Zwei Polizeiveteranen zeigen sich im Innenausschuss des Berliner Abgeordnetenhauses am Montag wenig begeistert vom neuen Versammlungsgesetz.

Berliner Polizei bei einer Demo gegen Corona-Auflagen am 25. Oktober Foto: dpa

Berlin taz | Bei einer Anhörung hat der Innenausschuss des Abgeordnetenhauses am Montag über das geplante neue Versammlungsgesetz beraten. Alle Fraktionen hatten Gelegenheit, Sachverständige zu der Sitzung zu laden.
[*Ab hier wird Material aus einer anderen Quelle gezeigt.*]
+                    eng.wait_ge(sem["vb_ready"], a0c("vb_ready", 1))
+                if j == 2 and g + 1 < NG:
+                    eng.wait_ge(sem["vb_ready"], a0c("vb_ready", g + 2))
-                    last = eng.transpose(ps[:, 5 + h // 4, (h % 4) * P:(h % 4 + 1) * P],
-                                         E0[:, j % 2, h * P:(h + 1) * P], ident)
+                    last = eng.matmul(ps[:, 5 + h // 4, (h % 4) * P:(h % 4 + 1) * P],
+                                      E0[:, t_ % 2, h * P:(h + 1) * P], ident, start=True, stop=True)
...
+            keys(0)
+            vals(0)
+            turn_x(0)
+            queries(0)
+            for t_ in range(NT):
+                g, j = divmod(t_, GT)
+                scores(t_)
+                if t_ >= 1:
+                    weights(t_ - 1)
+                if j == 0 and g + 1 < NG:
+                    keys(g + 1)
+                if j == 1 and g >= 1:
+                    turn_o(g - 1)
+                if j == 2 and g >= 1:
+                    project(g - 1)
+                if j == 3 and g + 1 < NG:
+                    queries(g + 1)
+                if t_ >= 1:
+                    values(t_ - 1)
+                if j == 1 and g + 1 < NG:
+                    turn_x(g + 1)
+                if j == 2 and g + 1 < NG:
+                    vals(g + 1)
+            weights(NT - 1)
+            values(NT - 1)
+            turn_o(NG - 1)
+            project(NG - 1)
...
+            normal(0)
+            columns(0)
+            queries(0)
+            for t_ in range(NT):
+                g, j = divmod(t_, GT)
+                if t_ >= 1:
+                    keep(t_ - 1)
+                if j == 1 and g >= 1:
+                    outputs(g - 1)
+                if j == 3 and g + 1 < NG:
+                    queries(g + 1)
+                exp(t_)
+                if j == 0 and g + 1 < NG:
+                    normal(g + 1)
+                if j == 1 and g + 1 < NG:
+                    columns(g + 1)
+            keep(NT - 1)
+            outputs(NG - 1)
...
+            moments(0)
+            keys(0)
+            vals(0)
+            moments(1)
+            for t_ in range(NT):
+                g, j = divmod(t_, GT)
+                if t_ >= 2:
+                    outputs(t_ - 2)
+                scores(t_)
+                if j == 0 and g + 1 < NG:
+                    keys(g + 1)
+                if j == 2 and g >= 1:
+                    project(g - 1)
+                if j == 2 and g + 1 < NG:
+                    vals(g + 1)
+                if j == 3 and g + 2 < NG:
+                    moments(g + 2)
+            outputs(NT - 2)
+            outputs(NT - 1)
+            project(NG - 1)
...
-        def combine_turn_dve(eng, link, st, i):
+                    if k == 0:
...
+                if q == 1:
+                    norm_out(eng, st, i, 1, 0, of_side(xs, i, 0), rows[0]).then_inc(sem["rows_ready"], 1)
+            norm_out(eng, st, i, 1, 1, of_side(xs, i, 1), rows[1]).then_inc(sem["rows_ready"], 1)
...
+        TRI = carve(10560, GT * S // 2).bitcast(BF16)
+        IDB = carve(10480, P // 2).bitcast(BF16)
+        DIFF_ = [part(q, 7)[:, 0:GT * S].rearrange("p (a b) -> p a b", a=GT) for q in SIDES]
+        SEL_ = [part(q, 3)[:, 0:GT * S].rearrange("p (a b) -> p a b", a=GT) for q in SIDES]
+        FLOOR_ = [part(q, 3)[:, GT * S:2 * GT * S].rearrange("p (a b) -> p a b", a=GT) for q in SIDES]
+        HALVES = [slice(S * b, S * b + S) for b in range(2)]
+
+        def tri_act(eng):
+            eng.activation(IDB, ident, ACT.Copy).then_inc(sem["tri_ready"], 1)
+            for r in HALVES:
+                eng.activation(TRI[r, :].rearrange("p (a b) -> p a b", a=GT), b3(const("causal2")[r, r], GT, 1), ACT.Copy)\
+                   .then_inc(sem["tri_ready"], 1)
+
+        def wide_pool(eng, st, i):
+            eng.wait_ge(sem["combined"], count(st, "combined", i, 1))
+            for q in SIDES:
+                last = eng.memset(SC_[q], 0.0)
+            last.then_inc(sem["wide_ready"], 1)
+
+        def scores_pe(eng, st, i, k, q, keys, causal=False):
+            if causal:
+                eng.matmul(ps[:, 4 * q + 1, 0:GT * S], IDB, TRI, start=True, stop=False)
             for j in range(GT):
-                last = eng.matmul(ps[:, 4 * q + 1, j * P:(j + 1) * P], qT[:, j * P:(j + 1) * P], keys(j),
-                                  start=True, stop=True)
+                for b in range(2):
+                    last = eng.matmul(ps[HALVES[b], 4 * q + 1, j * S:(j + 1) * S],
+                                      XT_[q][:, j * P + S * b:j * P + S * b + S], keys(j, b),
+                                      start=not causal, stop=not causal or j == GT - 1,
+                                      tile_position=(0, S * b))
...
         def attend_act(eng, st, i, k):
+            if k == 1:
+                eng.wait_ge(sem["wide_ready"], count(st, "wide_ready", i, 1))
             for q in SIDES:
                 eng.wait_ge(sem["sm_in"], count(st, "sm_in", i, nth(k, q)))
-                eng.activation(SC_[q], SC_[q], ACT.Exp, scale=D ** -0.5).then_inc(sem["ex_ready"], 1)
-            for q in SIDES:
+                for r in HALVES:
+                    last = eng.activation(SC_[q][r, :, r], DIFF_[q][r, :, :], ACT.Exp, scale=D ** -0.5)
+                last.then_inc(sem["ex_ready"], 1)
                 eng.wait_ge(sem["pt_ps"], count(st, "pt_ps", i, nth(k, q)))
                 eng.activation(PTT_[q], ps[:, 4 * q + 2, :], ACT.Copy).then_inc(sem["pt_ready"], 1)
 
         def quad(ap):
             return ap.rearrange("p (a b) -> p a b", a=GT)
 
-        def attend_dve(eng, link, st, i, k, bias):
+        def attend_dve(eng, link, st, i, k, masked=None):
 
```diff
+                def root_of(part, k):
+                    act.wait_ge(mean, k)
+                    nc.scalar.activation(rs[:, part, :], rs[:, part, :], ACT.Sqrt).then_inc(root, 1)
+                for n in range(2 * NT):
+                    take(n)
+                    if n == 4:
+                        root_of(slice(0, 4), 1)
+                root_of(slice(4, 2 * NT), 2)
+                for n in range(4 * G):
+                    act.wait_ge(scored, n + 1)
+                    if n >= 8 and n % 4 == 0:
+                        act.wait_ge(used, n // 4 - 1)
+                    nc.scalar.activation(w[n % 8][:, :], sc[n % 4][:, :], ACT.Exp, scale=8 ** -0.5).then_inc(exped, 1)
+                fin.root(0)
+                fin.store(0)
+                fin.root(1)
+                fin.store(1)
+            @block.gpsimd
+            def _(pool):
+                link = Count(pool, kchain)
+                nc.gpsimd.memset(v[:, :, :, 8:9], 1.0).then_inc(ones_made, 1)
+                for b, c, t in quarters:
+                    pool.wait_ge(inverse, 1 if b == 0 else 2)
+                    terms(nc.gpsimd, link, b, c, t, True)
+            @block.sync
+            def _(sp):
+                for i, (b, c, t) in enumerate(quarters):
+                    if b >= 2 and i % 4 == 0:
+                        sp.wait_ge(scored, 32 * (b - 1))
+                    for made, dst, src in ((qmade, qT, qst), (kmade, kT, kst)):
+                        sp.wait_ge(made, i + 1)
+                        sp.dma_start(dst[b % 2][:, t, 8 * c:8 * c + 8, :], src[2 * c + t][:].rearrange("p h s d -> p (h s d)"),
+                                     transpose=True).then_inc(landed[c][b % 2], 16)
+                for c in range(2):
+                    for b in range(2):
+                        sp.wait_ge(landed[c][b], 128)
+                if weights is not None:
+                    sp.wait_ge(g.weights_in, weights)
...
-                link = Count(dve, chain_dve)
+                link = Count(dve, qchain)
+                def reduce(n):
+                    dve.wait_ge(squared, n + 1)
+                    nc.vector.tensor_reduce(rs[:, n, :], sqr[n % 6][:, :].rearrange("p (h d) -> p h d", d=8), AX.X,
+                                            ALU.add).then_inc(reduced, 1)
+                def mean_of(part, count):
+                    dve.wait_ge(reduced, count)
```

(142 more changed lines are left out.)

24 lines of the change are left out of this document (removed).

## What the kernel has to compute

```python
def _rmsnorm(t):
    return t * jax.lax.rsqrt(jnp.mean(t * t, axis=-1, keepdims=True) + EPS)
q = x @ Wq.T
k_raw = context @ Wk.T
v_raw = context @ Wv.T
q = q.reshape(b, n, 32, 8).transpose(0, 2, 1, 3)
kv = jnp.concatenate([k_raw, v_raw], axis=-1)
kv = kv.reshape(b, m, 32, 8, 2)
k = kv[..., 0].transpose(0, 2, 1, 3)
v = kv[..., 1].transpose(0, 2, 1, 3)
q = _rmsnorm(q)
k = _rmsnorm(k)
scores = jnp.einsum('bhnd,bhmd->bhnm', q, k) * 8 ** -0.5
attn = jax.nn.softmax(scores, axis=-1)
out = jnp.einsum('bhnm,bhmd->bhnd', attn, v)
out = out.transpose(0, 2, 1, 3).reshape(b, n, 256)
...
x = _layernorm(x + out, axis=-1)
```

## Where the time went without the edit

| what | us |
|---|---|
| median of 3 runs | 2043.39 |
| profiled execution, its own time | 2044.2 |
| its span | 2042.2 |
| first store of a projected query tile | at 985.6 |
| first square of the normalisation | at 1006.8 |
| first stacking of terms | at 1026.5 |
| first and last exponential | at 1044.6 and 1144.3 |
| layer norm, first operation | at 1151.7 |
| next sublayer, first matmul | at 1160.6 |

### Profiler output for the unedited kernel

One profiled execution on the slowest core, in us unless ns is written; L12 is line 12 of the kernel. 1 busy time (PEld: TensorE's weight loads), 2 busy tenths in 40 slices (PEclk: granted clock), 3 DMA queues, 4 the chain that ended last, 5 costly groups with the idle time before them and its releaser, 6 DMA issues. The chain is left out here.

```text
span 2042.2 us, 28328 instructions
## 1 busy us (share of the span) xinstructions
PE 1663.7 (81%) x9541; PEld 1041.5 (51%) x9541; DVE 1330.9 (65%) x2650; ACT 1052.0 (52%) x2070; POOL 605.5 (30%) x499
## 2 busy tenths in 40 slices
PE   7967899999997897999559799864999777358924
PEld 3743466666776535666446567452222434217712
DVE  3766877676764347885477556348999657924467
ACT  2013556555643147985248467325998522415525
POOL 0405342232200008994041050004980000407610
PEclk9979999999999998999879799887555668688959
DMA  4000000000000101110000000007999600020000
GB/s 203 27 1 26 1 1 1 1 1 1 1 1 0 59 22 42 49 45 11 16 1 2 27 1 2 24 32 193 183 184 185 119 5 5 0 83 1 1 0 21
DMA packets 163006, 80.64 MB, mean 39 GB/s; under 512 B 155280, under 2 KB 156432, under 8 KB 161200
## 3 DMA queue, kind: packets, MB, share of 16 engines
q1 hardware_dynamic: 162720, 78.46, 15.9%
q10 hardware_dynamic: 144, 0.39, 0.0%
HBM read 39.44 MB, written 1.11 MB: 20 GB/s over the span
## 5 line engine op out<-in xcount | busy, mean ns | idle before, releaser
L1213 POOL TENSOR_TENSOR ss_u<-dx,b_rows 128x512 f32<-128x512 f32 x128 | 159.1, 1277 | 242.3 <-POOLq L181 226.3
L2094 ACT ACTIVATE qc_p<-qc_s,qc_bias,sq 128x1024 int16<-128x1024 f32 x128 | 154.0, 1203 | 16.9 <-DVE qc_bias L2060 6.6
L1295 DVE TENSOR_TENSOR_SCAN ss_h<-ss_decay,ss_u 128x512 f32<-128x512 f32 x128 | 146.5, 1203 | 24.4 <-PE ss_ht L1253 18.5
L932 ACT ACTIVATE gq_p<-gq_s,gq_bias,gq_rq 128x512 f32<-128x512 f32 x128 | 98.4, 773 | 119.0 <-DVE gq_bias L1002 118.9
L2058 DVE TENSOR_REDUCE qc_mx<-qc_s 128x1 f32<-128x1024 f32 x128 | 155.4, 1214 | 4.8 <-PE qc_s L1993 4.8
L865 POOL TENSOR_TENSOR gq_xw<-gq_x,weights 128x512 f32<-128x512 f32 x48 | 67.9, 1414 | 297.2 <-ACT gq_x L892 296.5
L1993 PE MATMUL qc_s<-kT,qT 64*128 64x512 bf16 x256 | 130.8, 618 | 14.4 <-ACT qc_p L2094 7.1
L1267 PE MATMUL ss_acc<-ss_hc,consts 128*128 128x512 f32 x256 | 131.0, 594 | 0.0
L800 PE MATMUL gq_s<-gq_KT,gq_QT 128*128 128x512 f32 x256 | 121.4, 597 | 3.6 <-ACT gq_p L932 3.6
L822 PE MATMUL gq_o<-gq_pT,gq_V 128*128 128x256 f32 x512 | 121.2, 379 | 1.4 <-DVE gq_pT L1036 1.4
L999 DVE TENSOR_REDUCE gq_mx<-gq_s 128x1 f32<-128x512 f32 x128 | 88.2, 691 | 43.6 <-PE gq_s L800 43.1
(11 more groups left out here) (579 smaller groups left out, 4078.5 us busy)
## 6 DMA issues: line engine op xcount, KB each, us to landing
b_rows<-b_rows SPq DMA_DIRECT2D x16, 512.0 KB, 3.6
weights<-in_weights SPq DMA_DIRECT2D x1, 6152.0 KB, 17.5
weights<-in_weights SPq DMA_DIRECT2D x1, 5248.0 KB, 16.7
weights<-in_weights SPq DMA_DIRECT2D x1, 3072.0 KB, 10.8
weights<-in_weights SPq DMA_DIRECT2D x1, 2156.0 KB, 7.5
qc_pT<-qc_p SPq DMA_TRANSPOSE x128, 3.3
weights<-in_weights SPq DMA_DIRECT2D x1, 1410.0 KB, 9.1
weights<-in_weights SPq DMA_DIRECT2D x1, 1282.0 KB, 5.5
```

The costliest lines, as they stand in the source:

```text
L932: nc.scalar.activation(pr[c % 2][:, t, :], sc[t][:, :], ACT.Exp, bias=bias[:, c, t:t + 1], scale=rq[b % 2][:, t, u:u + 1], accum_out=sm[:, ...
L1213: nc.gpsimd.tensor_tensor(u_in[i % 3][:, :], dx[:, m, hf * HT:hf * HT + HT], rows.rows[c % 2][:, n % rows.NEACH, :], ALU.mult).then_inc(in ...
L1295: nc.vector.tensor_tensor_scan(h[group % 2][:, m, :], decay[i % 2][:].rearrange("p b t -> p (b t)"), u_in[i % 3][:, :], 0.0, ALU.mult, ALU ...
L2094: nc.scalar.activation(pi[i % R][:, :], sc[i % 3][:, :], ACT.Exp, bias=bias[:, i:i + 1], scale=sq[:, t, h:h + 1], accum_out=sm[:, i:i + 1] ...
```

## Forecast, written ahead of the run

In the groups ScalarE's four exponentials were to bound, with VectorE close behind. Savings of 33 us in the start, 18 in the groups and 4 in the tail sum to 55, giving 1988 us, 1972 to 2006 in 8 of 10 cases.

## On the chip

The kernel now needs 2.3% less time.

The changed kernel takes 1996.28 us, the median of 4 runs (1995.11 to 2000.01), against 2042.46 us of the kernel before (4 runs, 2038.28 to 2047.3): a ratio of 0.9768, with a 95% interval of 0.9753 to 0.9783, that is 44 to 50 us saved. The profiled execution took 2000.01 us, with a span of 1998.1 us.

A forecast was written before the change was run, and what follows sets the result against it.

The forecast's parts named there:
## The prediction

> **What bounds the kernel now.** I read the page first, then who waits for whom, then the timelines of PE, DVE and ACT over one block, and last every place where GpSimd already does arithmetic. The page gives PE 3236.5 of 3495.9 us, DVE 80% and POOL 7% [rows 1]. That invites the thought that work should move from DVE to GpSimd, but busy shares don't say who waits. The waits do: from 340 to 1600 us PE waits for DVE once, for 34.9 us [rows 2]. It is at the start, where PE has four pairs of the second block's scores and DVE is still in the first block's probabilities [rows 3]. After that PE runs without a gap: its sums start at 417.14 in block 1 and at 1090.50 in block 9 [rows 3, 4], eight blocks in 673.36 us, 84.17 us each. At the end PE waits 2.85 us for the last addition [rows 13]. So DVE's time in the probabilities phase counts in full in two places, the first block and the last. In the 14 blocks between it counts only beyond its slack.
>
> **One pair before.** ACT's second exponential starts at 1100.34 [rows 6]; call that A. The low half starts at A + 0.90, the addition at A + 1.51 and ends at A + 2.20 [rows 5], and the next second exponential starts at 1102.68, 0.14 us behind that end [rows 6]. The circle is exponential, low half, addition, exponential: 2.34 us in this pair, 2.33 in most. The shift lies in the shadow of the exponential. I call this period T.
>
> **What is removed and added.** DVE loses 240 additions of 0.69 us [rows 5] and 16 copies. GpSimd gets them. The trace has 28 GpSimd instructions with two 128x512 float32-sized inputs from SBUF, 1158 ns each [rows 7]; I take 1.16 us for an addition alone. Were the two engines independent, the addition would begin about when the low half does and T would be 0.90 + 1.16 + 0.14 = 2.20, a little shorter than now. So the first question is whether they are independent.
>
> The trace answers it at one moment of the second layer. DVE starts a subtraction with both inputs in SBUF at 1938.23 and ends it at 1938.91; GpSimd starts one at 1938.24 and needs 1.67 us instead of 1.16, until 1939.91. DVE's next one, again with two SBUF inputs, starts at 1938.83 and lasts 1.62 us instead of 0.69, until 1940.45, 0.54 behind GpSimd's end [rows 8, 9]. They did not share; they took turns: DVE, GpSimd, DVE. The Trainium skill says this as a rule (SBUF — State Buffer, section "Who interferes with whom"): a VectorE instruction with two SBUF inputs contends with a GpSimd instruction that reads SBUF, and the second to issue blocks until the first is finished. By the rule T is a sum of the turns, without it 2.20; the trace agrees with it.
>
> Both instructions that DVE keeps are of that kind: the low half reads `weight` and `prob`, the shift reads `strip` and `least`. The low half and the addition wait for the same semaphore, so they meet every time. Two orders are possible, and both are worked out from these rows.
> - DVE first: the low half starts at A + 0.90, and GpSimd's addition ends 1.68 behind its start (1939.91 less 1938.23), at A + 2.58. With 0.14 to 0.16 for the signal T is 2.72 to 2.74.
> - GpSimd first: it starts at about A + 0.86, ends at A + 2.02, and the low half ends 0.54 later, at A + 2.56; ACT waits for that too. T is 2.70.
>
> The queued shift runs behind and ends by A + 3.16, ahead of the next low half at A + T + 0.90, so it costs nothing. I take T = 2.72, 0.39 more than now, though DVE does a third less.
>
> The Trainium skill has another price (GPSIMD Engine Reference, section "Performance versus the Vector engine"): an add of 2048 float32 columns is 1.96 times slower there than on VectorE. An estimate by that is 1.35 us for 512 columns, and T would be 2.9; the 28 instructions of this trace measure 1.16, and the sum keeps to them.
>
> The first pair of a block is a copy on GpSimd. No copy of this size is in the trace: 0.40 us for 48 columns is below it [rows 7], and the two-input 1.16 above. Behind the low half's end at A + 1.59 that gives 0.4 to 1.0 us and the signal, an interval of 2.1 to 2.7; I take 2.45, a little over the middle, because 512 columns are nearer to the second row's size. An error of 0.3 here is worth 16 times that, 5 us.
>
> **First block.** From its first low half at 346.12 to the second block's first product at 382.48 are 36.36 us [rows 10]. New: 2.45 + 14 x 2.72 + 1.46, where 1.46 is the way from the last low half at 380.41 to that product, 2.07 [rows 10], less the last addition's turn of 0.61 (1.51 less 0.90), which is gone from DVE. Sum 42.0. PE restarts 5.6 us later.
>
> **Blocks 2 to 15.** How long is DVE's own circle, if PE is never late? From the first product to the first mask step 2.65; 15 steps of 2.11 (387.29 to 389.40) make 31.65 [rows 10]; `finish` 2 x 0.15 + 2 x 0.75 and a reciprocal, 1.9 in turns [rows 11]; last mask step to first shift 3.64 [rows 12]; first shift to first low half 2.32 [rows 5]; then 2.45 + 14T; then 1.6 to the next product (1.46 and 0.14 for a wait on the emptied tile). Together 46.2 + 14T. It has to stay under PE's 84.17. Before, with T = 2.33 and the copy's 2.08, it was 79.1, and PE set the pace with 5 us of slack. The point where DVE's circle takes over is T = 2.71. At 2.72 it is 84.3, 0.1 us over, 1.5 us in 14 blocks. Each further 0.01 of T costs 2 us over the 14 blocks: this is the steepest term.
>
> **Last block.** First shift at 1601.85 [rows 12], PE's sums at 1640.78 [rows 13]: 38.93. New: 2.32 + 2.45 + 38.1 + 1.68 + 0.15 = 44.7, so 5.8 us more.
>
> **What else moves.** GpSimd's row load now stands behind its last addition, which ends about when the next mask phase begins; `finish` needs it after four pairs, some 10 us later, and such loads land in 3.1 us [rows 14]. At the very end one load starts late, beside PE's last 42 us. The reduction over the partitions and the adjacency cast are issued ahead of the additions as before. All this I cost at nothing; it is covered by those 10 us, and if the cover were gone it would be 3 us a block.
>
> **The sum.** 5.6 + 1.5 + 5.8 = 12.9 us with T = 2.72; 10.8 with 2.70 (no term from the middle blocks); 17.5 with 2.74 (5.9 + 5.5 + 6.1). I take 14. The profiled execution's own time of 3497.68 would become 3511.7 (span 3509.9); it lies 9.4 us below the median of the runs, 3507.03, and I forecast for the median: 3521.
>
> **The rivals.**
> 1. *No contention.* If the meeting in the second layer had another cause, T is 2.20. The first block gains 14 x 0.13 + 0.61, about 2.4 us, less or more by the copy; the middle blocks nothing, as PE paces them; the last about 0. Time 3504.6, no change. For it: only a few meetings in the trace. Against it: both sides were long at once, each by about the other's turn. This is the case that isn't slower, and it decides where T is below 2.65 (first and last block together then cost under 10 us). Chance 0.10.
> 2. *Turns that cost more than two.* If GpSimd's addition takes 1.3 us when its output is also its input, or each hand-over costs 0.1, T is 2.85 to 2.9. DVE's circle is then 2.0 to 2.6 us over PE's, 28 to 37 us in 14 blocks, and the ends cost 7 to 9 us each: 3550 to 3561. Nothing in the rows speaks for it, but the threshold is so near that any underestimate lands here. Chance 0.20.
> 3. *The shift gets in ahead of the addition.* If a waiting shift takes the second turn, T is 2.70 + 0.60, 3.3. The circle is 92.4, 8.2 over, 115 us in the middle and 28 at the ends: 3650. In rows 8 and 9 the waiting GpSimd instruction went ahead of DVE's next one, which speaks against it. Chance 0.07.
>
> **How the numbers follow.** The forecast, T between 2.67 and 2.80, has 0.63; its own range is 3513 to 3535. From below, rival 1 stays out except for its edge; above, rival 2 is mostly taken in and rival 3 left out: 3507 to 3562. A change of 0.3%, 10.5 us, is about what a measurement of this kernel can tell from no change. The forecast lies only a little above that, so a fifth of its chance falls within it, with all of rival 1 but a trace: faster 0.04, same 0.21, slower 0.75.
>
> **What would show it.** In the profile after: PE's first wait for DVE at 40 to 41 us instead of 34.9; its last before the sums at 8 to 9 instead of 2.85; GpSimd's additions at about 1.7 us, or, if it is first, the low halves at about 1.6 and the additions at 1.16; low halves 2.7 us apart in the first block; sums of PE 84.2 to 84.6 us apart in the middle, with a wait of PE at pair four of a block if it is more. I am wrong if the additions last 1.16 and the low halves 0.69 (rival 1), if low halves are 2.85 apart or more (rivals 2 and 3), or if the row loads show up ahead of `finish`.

Der Gesetzentwurf der rot-rot-grünen Regierungskoalition trägt den anspruchsvollen Titel „Versammlungsfreiheitsgesetz“. Vorgesehen sind unter anderem Lockerungen beim Vermummungsverbot. Gegendemonstrationen in Hör- und Sichtweite sollen künftig ermöglicht werden. Auch Versammlungen auf öffentlich zugänglichem Privatgelände wie dem Berliner Flughafen oder in Shoppingsmalls sind darin geregelt. Man werde nun über die Änderungsanträge abstimmen, sagte Sebastian Schlüsselburg (Linke) nach der Ausschusssitzung zur taz. Spätestens in der ersten Plenarsitzung des neuen Jahres wolle man das Gesetz im Abgeordnetenhaus beschließen.

Zwei als Sachverständige geladene ehemalige Polizisten übten an dem Gesetzesvorhaben am Montag grundsätzliche Kritik. Oliver Tölle, früher Justitiar im Polizeipräsidium, sprach von verquasten Regelungen, die für die Polizei nicht dazu geeignet seien, überraschende Veränderungen vor Ort aufzufangen. „Das muss man sich gut überlegen bei diesem Hexenkessel in Berlin“ sagte Tölle. Die SPD hatte ihn für die Anhörung vorgeschlagen.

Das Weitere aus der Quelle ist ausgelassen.